I love producing 3D models to show clients inside their building before it is made. This had led to us dipping into animations and flythoughs and has really helped us not only sell our ideas but help our clients sell their houses/flats etc. A lot of our projects on our website now incorporate the 3D animations alongside the 3Ds and photos of the building.

We often collaborate with our clients via the 3D model and have sent out the model for them to navigate and spin around at home using the software viewer. Domestic clients especially love this being able to walk around and show off their new home to family and friends.
I think there is a real art and craft to be able to sketch your design intentions, and every time I need to amend a plan (or site plan) it is much easier to do this by printing out, overlaying the drafting paper and exploring, testing, idea after idea.
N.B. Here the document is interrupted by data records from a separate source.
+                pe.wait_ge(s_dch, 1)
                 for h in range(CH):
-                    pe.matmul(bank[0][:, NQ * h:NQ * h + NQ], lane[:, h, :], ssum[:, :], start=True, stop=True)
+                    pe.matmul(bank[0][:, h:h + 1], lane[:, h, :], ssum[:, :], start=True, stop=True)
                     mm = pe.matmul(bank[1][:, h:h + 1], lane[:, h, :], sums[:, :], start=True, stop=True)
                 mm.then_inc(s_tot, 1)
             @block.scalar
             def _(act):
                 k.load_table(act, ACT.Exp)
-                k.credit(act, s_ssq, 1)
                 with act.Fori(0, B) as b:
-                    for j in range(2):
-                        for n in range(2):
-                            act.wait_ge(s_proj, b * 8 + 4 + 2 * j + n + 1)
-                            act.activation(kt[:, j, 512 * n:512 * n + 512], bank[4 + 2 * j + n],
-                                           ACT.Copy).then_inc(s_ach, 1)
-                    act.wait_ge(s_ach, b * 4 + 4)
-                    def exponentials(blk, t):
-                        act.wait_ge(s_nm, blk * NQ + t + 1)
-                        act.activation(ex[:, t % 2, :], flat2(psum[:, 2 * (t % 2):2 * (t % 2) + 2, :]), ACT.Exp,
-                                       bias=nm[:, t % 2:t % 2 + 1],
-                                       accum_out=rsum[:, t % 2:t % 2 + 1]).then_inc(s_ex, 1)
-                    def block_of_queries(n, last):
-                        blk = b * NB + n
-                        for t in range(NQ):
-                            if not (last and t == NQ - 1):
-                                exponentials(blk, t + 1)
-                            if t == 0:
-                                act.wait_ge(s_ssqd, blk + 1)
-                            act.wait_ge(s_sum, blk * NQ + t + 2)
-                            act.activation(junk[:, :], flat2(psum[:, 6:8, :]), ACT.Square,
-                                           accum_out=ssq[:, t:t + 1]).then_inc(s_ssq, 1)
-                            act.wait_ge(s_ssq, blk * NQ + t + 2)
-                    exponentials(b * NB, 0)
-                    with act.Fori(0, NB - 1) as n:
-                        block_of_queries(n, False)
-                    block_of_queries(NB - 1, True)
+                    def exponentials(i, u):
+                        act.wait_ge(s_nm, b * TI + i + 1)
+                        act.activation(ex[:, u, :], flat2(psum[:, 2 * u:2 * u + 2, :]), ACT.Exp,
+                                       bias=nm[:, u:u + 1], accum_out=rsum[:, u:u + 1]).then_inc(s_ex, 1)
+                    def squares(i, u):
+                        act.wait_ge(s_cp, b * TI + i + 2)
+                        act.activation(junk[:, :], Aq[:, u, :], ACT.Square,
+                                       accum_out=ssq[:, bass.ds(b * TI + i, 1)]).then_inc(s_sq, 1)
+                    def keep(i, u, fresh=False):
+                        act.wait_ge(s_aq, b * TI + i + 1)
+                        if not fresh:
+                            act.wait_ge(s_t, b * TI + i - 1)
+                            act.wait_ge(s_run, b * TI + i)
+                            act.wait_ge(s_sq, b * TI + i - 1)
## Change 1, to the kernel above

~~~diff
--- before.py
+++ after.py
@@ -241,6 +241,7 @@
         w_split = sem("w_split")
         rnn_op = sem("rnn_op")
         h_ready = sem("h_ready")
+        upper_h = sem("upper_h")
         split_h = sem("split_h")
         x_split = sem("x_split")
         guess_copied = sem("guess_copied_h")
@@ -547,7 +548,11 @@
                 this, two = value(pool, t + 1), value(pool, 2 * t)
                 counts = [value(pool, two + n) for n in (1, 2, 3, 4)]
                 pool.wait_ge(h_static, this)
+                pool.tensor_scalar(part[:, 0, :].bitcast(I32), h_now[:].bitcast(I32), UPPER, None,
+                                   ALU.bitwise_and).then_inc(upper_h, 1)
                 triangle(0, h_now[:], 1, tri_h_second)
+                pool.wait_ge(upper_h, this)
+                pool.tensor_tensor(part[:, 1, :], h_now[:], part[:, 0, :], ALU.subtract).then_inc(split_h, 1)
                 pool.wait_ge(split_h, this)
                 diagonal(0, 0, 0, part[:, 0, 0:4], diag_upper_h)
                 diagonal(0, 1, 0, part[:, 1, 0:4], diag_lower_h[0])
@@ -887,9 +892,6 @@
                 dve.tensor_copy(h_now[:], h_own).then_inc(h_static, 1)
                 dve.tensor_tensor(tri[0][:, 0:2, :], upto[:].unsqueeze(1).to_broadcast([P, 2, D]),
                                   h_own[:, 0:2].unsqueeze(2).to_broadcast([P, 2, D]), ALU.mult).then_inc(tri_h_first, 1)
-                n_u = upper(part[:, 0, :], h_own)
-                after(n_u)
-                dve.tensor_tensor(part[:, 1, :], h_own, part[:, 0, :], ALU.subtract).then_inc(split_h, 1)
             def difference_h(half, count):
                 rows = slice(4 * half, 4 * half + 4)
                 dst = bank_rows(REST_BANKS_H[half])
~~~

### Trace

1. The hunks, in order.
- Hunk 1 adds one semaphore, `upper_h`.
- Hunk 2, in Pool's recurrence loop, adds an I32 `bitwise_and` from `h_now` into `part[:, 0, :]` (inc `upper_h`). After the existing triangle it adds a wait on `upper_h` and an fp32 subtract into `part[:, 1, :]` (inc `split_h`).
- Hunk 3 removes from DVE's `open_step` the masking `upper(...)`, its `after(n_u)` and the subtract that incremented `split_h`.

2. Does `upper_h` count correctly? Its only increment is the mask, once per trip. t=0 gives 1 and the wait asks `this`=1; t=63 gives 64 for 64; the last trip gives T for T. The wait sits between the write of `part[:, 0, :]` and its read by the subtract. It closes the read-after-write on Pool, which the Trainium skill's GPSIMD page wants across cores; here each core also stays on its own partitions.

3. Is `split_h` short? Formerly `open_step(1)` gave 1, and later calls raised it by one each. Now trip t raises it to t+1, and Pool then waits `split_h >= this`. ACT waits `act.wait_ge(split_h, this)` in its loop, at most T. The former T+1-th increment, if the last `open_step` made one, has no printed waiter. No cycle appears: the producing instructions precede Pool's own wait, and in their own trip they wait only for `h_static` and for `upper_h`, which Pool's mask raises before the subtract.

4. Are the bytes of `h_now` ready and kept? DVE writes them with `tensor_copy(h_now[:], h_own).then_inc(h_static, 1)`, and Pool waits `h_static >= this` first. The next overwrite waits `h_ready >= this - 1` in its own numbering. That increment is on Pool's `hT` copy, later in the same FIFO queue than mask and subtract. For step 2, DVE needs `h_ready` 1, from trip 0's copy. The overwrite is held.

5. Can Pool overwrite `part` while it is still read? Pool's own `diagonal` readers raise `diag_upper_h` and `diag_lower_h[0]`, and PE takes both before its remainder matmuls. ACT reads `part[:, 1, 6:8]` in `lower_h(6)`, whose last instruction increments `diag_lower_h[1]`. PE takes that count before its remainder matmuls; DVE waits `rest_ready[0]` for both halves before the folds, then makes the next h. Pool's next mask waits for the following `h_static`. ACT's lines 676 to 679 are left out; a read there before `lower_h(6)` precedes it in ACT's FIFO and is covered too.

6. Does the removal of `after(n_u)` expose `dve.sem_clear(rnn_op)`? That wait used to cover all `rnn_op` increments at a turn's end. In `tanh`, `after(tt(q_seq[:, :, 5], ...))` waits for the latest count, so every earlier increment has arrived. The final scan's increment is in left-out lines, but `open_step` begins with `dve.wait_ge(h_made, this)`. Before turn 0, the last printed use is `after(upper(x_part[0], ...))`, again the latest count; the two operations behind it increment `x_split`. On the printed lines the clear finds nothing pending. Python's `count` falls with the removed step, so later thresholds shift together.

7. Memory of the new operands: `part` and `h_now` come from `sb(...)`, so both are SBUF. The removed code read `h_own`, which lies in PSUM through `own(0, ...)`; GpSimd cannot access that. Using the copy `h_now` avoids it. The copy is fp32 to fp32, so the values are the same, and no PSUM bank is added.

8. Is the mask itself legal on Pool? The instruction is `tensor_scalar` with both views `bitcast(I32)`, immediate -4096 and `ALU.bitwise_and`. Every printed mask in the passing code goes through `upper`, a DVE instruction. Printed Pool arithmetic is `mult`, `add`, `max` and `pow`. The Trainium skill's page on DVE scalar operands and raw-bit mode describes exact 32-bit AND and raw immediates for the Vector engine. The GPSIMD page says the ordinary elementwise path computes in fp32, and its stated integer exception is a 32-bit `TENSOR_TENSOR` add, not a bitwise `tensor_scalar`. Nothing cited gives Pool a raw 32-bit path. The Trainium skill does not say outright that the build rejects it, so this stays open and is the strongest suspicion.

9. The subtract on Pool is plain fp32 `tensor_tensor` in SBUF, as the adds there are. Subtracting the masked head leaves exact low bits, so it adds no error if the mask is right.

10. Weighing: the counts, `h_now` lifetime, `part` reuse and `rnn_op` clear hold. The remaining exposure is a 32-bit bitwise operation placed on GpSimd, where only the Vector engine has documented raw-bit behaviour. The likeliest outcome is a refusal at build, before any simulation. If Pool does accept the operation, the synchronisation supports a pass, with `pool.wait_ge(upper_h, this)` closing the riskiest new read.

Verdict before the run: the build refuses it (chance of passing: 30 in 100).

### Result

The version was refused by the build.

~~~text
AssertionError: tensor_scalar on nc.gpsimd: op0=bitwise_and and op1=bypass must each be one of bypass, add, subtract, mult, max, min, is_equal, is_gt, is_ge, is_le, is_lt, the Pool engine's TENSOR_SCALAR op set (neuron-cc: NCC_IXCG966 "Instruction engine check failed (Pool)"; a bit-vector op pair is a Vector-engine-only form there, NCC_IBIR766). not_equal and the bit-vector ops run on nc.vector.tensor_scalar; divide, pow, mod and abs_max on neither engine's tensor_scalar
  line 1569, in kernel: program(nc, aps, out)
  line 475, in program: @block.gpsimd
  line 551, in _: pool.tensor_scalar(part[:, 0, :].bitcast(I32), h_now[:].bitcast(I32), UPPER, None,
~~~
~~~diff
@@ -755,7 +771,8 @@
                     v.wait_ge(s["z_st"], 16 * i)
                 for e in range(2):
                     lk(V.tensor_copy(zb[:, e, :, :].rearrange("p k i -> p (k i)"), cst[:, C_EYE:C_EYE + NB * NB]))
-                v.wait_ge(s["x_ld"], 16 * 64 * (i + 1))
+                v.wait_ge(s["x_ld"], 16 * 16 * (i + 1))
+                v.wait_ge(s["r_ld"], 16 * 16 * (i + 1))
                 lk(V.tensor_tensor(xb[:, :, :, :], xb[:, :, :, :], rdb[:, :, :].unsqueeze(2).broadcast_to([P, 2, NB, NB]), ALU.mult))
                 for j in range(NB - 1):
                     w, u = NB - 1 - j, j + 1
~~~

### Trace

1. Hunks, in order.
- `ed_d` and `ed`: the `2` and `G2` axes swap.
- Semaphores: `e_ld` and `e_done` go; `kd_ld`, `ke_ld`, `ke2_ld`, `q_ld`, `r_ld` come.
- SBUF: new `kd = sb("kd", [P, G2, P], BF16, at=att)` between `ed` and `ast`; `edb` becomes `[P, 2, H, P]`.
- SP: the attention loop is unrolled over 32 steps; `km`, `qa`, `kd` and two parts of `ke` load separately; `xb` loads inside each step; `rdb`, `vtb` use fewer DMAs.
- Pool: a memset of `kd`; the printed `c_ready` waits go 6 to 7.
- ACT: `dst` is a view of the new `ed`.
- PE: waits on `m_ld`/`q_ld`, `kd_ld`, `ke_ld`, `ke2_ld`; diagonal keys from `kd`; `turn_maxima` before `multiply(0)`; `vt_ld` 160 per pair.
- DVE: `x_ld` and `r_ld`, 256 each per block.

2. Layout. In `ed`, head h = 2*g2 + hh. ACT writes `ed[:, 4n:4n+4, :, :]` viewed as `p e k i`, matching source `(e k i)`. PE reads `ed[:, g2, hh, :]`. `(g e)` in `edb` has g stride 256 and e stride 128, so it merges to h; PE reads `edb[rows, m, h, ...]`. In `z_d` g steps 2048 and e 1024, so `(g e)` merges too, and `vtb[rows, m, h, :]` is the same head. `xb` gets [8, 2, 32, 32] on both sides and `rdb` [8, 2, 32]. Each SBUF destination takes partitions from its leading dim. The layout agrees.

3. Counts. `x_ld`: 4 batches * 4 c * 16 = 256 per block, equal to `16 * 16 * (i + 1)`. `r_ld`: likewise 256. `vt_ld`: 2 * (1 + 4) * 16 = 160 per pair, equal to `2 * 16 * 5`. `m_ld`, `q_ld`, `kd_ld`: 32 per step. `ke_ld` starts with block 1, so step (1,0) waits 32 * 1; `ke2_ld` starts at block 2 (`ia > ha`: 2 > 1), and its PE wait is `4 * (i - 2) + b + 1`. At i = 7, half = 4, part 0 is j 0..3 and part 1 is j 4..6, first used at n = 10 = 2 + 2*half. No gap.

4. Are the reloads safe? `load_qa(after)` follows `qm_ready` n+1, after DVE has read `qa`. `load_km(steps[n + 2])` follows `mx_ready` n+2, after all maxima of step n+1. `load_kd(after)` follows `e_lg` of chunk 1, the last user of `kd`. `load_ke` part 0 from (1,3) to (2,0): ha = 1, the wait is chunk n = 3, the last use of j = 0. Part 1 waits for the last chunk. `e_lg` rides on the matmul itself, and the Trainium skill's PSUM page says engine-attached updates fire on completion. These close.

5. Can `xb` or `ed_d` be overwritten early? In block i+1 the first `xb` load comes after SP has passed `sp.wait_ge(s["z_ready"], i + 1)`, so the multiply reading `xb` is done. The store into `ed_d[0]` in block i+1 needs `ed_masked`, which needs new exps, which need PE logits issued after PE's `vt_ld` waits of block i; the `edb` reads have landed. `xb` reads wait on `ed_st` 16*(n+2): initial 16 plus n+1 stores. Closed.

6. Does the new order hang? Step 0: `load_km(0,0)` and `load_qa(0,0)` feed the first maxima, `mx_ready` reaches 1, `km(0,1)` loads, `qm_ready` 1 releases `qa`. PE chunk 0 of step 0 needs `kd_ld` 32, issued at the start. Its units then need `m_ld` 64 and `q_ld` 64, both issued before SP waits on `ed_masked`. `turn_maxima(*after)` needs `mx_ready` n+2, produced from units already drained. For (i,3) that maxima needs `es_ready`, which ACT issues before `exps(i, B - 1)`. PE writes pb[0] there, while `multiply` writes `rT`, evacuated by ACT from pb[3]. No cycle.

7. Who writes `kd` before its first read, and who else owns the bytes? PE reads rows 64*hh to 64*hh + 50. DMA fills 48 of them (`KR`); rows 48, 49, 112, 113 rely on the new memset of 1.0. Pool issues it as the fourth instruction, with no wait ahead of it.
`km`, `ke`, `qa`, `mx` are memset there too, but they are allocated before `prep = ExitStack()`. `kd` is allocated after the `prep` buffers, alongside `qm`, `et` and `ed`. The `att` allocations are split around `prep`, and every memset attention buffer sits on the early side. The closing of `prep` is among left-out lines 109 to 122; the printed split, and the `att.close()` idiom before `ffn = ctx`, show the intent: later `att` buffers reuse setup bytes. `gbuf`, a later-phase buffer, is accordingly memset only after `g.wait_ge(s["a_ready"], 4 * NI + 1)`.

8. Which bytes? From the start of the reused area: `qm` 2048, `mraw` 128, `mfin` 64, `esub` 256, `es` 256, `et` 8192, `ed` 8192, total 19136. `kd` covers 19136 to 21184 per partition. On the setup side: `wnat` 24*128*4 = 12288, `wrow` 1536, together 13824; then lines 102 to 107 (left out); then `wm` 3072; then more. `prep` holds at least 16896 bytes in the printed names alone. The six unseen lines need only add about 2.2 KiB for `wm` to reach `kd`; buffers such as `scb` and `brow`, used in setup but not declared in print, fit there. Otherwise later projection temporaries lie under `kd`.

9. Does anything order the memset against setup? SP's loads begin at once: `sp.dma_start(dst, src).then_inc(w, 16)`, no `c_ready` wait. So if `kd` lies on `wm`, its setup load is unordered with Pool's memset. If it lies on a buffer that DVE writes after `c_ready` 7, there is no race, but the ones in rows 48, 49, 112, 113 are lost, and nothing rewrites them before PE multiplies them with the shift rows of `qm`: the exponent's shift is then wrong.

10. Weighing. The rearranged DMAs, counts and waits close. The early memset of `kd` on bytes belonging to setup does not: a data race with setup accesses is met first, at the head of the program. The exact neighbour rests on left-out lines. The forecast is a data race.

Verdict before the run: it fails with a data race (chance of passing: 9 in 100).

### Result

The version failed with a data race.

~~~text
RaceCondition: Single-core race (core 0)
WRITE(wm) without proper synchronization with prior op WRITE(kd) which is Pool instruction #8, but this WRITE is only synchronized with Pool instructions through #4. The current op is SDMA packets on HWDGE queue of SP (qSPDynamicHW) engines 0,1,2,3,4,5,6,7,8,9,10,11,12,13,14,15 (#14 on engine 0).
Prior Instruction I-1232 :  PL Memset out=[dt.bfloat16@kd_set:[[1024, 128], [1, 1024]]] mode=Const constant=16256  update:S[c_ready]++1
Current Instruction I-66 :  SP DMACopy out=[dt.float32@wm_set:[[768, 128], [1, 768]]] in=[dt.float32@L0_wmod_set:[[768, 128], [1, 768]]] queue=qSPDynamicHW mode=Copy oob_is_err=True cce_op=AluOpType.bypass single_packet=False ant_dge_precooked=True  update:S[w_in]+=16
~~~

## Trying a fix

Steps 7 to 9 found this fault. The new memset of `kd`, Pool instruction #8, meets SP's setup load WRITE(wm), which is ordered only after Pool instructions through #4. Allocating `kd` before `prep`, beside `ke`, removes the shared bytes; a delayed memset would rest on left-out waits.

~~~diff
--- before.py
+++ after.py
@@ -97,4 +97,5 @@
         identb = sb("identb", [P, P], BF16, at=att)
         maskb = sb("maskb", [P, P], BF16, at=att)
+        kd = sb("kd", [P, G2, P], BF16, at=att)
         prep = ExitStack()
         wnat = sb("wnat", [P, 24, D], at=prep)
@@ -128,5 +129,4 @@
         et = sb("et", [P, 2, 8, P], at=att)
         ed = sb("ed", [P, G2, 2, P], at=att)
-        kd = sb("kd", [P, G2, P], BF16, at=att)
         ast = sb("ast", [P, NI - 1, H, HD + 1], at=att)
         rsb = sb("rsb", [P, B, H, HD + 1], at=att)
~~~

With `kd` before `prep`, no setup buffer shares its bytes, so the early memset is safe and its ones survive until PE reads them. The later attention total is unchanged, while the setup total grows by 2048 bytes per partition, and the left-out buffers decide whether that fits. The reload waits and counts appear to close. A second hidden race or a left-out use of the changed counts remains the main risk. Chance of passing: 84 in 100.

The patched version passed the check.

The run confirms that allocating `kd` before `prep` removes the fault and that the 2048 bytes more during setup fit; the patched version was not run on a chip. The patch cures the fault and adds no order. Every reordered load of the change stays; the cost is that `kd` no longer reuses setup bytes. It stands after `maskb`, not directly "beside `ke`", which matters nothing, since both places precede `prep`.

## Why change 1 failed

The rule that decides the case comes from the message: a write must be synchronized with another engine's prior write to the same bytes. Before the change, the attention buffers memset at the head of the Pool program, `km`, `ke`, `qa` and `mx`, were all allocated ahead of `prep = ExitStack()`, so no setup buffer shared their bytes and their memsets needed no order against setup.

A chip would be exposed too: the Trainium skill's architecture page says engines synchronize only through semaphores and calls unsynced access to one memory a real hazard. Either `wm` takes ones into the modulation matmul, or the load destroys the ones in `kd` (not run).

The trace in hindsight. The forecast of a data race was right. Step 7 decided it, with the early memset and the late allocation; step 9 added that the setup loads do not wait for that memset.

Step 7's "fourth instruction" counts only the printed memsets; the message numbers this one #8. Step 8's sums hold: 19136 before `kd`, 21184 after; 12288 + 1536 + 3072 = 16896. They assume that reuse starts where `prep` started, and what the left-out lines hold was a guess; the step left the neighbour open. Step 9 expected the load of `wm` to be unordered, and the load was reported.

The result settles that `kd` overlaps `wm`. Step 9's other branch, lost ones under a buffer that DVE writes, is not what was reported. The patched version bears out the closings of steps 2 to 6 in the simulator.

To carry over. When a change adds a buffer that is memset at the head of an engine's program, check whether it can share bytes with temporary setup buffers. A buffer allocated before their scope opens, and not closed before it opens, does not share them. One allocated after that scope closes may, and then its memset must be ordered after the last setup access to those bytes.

I use a blue pencil (it is clearer to read and it doesn’t get your hands as dirty as the HB pencils!) and is easy to draw something, then change it and refine it via hand.

On the flip side, using the computer to assist in design lets you look at your designs from ‘all angles’ by spinning it around, adding and subtracting elements quickly, changing materials, and again constantly testing and evolving design. This has been tested numerous times in a client meeting where they have asked us “what about if you did it like…..” – and I have often made the change there and then ‘while-you-wait’ blue peter style. This approach has really helped test client ideas, but also our 3D ‘instant’ modelling ability!

The computer also has the ability to model and illustrate vast areas in a single model. We have shown 3D models of a very simple 1-room extension right up to modelling half a city block and this couldn’t simply be achieved in the same way by hand. With the emergence of the Google Streetview, and the 3D Google Earth views we can explore cities almost instantly and tie our 3D models into our cities to illustrate.
The next step for 3D technology has to be the Drone photography and use of VR, which use to be limited to the huge mega-architect firms with their large budgets and in-house team of 3D artists at the ready. But now smaller firms are embracing this as well as a number of developers we work with who are embracing this technology to market and sell better.

I recently took my kids to the ‘robots’ exhibition in the fabulous V&A Dundee and one of the interesting displays was to type into a search engine “how likely is my career to be replaced with robots/technology.” I was hugely relieved to discover that “Architect” was fairly low risk alongside many of the creative careers, as much as computers and robots are vastly superior to us in numerous ways it seems that designing is not their forte.

It is clear the ‘rise of the machine’ is here to assist, not to replace, design. As architects, we must embrace the machine and the rapid advance of technology or we are at risk of being left behind and superseded by the firms around us who will be the ones that are up there and current with all the modern programs and devices. Good design, however, does not require over-technology to disguise it and good design will always shine through long after the 3D render is filed away.